In Search of a Life Ethic

The Early Universe According to the Cosmic Microwave Background

Why should we concern ourselves with the big questions? Like, how did we get here? Like, what is the purpose of life? Like, what is our place in the universe? Why bother, when the answer, should you find one, will not put bread on your table, or secure you a roof over your head, or help to advance your career? Not directly anyway.

I maintain that it is important to think about the big questions. Vitally important. Over a lifetime of asking yourself the big questions, you can hope to develop a personal life ethic. And that ethic will be your guide to the big-picture issues that govern your life.

Take the biggest question of all. The universe and how it got here.

I have a solid background in science, though not so much in the area of cosmology. Nevertheless, I believe I have more than just a lay appreciation of this discipline. On this basis, I beg your permission to proceed.

Cosmologists agree that the universe came in existence some 13.8 billion years ago. At this juncture, a tiny sub-sub-atomic quantum fluctuation expanded out of all proportions, by a process known as cosmological inflation, to reach the size of the universe as we now know it. Let’s get this in some sort of perspective. Based on what we can observe, the diameter of the universe is 28 billion light years give or take, but there is certainly going to be a lot more of it out there than what we observe.

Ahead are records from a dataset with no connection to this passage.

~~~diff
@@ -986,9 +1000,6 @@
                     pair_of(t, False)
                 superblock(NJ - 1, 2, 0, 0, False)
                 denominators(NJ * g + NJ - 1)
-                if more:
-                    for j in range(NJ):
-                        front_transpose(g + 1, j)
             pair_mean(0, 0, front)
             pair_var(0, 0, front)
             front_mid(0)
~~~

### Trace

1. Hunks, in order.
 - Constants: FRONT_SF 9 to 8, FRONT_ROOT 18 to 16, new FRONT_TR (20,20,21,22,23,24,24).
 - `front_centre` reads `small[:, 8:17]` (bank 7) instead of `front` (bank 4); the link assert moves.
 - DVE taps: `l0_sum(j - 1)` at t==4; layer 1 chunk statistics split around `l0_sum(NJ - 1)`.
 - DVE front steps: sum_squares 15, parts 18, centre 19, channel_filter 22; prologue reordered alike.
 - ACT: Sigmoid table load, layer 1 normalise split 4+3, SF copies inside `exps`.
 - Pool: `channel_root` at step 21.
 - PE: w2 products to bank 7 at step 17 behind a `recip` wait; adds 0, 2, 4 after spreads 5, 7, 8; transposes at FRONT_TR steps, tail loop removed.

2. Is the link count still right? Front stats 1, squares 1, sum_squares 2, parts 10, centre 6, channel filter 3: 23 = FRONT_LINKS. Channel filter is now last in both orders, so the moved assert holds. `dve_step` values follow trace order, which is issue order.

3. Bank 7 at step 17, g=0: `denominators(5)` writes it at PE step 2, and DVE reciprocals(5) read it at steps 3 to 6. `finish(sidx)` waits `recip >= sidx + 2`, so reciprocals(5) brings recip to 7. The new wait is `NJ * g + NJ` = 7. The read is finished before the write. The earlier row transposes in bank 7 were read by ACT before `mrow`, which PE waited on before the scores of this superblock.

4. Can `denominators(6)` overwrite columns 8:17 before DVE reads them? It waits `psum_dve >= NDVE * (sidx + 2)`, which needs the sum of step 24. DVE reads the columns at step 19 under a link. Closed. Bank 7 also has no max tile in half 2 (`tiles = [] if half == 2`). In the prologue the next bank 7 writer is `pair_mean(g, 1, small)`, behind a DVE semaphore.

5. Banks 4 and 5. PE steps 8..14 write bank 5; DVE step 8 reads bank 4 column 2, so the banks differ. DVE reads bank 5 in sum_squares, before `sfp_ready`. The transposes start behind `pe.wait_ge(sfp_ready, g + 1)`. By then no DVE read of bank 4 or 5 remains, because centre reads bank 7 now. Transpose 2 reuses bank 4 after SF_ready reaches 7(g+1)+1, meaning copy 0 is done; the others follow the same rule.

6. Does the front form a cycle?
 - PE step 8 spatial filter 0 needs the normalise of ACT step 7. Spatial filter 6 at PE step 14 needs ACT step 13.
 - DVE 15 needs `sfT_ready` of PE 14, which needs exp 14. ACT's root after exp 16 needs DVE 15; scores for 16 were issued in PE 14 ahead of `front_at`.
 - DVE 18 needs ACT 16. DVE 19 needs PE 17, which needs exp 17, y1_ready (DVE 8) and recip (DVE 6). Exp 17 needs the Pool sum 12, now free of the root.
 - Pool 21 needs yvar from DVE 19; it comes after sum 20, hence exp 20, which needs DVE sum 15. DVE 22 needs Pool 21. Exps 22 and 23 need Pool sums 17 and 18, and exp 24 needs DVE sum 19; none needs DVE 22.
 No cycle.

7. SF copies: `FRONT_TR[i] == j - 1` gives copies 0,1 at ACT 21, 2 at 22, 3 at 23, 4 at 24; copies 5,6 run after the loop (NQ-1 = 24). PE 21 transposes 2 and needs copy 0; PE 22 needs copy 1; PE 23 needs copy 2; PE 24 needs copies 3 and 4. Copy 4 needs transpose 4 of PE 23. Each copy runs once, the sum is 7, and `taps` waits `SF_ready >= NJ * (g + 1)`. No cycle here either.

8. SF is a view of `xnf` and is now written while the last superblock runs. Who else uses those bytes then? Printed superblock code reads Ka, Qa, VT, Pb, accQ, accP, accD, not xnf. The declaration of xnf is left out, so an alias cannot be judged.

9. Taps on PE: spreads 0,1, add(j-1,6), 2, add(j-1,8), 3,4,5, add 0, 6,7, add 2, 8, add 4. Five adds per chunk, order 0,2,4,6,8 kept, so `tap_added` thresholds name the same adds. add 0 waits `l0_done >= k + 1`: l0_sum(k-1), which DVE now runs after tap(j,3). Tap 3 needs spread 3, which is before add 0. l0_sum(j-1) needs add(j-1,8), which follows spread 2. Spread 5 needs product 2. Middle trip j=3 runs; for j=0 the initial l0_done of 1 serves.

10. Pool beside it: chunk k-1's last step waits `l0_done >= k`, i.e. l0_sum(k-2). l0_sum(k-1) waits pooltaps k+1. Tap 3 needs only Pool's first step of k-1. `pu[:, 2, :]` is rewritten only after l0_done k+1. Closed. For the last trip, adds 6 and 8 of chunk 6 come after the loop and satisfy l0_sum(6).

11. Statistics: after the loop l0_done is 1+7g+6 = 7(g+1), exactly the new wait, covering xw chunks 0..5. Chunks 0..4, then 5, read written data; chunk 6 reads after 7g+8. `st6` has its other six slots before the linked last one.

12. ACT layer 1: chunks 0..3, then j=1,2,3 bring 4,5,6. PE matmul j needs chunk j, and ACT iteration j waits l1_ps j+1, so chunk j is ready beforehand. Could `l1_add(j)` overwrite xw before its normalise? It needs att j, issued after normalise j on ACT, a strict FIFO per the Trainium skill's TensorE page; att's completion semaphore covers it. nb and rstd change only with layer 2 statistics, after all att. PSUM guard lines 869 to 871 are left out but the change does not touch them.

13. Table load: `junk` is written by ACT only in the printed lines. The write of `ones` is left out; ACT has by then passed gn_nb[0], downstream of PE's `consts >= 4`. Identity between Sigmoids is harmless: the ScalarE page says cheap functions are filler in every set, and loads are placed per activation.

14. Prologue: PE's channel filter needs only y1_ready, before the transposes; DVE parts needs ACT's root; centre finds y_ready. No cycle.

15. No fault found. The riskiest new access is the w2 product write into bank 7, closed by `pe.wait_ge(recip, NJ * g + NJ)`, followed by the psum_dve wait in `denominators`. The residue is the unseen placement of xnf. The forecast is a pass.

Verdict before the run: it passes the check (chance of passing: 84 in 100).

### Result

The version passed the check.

If you want to regard the tiny quantum fluctuation as a ‘wormhole’, then an entire universe, including matter, energy, the laws of physics – even space and time themselves – gushed out through this wormhole in less than the blink of a sleepy eyelid. The phrase ‘let her rip’ comes to my mind. The question of what was there before this event is meaningless, because time itself had yet to come into being. Expressions like ‘before this’ and ‘prior to this’ make no sense in such a context.

Welcome to the big bang.

Quantum fluctuations are notoriously random, like a throw of dice. The particular random state, in which this fluctuation found itself at the time the big bang entered the fray, was frozen in place, just like our mothers were fond of telling us would happen if we pulled faces when the wind changed direction. This freezing-in-place accounts for the ‘lumpiness’ of our universe, the lumps becoming the stuff of galaxies and the like, not insignificant lumps by any stretch of the imagination.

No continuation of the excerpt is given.